[Excerpts from a dataset]

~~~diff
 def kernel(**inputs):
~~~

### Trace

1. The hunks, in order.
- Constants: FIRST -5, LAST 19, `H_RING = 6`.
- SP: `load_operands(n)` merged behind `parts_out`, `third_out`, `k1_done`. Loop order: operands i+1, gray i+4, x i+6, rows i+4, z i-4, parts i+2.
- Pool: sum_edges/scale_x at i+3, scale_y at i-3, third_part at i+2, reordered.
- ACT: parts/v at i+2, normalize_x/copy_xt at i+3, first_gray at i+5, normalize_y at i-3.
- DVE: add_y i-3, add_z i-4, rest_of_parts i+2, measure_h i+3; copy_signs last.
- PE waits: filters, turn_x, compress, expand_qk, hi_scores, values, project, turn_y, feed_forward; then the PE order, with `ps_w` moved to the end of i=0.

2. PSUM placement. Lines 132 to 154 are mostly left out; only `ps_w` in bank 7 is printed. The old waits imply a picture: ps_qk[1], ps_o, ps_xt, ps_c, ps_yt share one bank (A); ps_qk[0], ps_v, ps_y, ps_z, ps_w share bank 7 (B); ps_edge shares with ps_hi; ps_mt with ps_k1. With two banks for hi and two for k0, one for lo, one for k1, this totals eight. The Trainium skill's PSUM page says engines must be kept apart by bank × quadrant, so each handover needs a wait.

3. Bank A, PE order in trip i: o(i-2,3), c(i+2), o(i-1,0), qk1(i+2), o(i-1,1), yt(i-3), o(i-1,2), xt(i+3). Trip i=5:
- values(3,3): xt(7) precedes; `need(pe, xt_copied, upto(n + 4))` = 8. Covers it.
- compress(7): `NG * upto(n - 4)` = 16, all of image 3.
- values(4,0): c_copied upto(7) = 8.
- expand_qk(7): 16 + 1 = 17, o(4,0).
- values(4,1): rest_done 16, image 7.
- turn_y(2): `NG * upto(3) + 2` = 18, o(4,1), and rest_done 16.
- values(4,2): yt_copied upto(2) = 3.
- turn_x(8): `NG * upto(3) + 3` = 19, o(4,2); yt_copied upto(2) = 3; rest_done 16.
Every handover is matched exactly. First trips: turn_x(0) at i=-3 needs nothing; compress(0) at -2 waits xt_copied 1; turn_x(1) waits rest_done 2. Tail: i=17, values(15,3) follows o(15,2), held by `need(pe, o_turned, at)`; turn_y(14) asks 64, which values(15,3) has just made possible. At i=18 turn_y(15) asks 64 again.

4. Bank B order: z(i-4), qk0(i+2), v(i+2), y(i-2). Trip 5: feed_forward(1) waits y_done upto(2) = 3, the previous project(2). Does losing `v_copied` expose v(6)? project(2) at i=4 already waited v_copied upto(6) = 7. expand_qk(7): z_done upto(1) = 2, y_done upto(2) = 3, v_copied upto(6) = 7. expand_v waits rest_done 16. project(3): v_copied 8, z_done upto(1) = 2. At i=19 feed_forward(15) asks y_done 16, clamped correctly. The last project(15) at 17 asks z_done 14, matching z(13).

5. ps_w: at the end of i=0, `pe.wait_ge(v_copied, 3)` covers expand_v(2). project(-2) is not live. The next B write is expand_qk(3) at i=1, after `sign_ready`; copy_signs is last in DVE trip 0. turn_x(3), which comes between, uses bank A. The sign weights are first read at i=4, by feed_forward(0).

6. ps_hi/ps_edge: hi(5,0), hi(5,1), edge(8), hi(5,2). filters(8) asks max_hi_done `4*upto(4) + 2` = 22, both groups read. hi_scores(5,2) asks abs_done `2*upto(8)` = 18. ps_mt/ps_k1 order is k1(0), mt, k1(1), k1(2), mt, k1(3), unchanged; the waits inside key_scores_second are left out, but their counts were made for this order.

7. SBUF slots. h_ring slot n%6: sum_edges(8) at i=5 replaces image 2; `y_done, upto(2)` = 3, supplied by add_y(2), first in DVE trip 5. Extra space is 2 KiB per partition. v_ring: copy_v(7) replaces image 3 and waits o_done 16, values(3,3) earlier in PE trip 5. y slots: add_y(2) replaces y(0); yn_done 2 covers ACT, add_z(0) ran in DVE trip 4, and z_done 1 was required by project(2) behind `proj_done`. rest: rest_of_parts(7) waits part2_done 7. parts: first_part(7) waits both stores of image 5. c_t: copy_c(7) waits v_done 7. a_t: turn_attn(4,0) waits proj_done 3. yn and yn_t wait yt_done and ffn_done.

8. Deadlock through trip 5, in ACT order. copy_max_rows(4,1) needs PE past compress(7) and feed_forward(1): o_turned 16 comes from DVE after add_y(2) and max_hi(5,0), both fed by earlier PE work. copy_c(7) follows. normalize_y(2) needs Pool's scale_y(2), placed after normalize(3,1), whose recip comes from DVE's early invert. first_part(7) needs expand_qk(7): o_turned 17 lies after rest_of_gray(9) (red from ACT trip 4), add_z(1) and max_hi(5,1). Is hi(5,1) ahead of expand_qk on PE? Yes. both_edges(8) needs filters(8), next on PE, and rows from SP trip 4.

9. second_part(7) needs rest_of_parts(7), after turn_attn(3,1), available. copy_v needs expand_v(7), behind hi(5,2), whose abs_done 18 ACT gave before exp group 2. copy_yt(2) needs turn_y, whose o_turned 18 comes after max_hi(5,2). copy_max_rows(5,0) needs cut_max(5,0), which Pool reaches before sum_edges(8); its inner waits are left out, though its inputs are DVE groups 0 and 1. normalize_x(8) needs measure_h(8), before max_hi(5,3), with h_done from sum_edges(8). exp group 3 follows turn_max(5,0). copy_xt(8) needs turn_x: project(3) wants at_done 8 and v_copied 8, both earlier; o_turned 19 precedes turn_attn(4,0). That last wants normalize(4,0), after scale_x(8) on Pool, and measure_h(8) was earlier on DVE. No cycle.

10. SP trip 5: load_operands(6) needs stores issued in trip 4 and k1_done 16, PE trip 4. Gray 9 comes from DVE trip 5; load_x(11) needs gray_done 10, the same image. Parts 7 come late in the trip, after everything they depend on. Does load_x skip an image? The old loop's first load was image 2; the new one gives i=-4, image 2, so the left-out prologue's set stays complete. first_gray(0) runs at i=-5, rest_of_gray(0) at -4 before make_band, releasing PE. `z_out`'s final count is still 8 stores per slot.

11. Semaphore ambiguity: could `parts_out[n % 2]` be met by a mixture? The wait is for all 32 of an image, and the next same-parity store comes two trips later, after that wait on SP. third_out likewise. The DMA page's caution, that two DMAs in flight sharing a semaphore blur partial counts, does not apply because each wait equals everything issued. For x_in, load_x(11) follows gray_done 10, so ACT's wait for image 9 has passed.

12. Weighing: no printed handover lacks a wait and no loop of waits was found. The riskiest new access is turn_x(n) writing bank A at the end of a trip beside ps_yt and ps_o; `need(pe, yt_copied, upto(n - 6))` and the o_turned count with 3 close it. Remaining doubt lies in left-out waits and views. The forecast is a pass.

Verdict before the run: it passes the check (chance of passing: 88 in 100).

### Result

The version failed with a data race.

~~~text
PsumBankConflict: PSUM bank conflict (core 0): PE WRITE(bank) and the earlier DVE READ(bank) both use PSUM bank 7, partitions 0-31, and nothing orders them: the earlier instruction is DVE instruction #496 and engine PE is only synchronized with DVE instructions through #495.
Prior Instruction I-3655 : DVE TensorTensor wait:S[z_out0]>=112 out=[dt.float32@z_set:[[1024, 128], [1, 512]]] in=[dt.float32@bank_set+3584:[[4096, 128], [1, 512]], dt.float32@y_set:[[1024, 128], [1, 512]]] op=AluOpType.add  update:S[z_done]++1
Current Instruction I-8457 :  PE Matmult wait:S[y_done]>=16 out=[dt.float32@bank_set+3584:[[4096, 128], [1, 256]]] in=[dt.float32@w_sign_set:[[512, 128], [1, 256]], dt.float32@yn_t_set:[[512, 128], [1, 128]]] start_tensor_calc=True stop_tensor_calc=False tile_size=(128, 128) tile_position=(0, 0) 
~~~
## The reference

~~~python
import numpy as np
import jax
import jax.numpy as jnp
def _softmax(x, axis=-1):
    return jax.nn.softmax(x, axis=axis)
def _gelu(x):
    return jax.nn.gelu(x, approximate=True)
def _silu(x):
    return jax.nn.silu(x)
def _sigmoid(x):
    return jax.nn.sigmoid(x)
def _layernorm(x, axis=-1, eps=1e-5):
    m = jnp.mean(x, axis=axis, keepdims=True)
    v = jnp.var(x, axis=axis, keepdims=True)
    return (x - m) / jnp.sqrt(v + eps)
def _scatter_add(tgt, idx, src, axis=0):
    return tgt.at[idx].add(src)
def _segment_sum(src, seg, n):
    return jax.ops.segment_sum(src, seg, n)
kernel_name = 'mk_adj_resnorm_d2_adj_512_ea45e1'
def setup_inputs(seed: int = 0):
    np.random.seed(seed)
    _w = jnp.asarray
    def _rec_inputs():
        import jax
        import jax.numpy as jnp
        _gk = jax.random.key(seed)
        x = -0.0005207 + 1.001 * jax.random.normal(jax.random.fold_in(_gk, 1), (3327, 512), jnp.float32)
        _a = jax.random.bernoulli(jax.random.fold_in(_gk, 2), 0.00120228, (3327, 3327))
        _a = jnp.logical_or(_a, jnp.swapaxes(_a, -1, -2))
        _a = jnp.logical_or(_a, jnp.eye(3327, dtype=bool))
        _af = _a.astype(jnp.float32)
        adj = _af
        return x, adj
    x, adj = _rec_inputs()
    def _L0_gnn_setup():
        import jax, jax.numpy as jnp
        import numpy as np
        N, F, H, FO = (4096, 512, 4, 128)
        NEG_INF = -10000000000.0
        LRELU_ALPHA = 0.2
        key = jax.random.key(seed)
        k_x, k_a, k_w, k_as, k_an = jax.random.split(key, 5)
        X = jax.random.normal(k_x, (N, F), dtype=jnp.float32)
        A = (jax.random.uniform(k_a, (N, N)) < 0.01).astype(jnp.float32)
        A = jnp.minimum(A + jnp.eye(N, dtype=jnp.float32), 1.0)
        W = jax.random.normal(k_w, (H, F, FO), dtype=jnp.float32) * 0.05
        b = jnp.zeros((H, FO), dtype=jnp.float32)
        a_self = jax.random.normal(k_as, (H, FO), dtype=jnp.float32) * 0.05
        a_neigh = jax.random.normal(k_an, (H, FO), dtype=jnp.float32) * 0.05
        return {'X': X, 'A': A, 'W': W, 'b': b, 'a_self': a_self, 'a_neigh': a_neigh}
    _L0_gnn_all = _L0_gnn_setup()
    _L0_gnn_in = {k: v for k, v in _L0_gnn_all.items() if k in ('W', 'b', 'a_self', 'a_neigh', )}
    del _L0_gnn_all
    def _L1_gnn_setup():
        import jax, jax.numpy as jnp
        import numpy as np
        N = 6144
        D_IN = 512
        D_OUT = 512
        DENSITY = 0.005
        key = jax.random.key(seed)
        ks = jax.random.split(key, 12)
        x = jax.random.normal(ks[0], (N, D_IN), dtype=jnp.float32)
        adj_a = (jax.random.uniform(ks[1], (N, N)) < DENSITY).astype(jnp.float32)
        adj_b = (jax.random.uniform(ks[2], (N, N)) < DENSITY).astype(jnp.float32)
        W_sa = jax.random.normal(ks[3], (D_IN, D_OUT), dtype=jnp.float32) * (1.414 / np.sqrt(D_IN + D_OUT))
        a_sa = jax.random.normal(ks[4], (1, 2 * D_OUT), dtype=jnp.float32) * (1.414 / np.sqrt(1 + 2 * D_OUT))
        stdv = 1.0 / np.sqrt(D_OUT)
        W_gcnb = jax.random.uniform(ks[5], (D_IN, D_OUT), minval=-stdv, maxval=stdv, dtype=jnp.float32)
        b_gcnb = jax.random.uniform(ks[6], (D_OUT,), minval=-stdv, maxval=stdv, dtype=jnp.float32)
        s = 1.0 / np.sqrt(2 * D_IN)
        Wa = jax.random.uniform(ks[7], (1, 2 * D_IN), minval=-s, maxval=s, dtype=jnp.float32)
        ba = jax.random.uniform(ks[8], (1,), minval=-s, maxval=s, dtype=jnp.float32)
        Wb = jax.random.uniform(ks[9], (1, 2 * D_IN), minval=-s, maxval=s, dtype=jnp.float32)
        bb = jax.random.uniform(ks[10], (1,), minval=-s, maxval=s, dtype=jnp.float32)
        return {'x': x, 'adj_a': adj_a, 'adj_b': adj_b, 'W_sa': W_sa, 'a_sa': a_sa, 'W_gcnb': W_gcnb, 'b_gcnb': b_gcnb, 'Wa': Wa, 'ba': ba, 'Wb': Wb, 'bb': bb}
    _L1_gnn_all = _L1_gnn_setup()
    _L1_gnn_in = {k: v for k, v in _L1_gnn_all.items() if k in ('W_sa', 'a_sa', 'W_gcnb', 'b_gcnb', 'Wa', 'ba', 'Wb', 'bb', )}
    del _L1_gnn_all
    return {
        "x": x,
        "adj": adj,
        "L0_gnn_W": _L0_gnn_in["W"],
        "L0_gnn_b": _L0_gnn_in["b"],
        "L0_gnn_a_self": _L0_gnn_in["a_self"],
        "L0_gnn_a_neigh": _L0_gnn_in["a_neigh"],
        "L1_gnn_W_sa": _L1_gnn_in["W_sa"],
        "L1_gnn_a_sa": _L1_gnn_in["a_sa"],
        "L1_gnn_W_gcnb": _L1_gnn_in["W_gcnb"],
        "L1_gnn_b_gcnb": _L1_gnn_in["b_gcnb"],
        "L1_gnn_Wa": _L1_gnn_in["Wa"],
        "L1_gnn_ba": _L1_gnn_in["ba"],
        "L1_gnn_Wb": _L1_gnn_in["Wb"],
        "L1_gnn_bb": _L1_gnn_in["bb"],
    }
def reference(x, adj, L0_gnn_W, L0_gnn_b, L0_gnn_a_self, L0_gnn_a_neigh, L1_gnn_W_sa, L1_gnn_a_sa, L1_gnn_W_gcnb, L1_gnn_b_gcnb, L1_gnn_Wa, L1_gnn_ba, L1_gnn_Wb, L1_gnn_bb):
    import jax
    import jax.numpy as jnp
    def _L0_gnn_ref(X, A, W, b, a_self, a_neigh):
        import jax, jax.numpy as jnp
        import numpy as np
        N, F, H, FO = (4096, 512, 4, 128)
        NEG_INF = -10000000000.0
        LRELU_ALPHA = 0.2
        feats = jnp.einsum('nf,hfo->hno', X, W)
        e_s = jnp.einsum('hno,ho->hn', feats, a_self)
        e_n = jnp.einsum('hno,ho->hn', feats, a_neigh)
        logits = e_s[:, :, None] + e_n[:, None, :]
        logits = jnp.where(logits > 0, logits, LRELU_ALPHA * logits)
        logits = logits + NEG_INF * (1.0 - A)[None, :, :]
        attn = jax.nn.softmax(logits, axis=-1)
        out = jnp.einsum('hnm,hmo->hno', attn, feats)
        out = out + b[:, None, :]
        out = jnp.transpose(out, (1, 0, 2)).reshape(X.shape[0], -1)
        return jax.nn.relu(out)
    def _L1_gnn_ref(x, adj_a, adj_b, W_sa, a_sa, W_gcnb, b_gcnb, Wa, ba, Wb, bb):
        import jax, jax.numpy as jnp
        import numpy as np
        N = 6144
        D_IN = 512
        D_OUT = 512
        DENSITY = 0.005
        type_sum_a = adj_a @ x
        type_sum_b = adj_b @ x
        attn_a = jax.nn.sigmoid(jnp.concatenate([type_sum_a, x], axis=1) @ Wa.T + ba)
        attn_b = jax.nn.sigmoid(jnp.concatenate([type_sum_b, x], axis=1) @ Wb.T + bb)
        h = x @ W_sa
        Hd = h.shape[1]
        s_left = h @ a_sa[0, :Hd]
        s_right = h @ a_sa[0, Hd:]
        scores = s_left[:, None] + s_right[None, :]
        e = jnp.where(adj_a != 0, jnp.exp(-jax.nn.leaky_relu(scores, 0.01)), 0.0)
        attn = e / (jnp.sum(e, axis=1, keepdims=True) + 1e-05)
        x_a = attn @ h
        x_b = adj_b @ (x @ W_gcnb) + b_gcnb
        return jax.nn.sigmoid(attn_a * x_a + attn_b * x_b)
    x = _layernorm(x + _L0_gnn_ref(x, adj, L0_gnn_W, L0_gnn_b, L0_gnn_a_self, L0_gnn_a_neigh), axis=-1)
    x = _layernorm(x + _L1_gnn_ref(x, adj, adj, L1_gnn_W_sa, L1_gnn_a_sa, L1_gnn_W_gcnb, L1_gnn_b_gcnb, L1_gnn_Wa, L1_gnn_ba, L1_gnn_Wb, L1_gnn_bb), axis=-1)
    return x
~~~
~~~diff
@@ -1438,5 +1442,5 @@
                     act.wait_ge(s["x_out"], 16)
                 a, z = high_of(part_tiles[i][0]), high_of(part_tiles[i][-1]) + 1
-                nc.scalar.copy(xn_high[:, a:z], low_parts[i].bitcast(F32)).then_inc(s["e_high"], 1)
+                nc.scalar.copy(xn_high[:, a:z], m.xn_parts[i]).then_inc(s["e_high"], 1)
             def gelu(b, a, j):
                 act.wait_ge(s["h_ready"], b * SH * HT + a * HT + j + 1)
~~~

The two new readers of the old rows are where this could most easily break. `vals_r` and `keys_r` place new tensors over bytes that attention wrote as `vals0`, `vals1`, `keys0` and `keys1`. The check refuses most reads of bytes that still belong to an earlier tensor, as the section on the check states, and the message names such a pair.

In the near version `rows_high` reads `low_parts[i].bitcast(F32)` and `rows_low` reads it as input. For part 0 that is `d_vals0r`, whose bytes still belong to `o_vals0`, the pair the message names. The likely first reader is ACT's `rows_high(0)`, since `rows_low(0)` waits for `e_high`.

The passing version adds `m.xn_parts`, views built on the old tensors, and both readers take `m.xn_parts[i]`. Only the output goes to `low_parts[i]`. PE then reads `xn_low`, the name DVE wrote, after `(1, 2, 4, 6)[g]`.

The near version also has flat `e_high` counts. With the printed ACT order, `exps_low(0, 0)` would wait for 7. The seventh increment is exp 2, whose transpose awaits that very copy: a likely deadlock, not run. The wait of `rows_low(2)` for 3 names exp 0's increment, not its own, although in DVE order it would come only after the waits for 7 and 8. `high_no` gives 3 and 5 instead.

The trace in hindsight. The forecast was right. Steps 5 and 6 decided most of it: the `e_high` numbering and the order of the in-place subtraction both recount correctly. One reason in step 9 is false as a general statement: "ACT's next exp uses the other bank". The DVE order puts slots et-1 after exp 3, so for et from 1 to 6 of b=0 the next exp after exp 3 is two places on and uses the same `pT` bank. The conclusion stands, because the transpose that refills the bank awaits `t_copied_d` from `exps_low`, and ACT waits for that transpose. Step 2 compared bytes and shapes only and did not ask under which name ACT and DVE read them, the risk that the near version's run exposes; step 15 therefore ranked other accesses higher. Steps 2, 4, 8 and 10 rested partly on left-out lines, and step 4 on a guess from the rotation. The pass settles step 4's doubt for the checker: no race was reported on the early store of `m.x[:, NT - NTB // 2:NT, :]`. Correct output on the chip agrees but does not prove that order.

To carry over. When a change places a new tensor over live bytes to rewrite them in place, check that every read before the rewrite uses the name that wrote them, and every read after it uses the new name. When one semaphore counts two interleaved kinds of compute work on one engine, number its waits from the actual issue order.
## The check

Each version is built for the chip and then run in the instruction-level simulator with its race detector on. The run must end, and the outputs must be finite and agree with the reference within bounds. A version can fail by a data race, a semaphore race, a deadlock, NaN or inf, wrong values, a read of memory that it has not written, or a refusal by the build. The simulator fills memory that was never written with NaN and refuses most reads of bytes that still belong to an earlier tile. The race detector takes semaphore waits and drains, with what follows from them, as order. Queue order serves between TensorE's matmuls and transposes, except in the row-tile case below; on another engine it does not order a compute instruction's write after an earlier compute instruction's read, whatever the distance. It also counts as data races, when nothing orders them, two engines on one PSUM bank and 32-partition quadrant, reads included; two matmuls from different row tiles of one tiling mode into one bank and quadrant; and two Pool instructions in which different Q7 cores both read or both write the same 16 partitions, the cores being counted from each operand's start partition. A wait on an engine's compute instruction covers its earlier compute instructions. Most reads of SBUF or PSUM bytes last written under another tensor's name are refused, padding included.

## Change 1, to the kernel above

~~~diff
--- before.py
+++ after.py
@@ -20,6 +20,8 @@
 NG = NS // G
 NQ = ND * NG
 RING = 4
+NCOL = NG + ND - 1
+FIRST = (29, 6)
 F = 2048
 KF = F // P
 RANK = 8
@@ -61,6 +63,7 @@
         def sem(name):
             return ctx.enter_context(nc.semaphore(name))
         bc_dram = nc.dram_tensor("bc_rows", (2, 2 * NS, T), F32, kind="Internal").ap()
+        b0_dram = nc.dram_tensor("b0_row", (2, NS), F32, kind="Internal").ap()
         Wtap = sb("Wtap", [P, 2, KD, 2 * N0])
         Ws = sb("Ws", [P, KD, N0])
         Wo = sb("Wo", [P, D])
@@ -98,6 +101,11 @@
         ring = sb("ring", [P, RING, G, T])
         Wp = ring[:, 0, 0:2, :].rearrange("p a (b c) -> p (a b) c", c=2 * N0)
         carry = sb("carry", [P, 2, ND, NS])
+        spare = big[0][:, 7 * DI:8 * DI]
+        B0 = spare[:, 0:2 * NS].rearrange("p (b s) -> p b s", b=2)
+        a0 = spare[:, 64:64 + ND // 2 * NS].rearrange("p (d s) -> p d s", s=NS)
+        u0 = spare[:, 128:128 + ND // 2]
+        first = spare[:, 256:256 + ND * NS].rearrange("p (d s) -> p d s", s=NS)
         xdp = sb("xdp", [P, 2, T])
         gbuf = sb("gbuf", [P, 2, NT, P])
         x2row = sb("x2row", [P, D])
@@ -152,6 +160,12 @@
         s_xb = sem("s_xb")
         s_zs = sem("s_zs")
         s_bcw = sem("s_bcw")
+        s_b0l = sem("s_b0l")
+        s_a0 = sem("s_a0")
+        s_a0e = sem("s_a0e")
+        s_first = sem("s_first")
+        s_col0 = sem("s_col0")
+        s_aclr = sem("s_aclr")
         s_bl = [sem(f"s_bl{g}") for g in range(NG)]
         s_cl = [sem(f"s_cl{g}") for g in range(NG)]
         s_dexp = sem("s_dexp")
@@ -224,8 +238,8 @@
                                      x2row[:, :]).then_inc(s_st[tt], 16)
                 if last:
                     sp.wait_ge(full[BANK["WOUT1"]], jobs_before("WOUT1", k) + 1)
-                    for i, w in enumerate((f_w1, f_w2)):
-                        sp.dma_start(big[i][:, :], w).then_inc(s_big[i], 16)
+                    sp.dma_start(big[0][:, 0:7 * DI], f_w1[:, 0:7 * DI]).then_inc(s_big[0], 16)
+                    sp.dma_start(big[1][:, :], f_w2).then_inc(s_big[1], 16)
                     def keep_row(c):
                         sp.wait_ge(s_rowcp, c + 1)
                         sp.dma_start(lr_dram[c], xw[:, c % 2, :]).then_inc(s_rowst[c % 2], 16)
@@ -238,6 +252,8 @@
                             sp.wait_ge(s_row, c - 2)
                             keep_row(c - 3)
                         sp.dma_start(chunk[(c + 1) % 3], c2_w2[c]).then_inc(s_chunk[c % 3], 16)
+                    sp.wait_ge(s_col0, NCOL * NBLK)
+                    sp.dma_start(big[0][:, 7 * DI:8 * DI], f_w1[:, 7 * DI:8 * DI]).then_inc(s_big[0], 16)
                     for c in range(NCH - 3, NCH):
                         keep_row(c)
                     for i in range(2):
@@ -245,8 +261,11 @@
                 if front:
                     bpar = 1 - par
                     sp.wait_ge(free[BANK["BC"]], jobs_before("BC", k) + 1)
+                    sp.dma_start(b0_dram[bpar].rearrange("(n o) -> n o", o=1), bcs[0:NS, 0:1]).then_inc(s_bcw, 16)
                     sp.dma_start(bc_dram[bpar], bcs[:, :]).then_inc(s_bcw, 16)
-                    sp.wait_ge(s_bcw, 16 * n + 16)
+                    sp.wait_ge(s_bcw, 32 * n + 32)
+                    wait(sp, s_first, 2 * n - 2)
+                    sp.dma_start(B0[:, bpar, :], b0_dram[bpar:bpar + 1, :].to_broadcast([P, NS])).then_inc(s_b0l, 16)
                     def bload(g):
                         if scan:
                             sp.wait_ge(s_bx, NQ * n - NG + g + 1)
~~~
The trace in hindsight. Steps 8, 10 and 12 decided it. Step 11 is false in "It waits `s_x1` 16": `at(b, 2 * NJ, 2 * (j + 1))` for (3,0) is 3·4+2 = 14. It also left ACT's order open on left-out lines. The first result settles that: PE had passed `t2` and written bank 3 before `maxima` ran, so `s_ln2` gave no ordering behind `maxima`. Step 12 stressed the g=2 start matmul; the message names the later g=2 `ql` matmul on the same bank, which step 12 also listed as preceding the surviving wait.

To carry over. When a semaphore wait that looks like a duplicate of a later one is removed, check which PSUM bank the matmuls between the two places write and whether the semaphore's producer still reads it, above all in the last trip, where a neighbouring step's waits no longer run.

» **About this task**: Return exactly, and only, the lines above starting at the line that contains "- values(4,1): rest_done 16, image 7." and ending at the line that contains "3; rest_done 16.".

» **Solution**:
- values(4,1): rest_done 16, image 7.
- turn_y(2): `NG * upto(3) + 2` = 18, o(4,1), and rest_done 16.
- values(4,2): yt_copied upto(2) = 3.
- turn_x(8): `NG * upto(3) + 3` = 19, o(4,2); yt_copied upto(2) = 3; rest_done 16.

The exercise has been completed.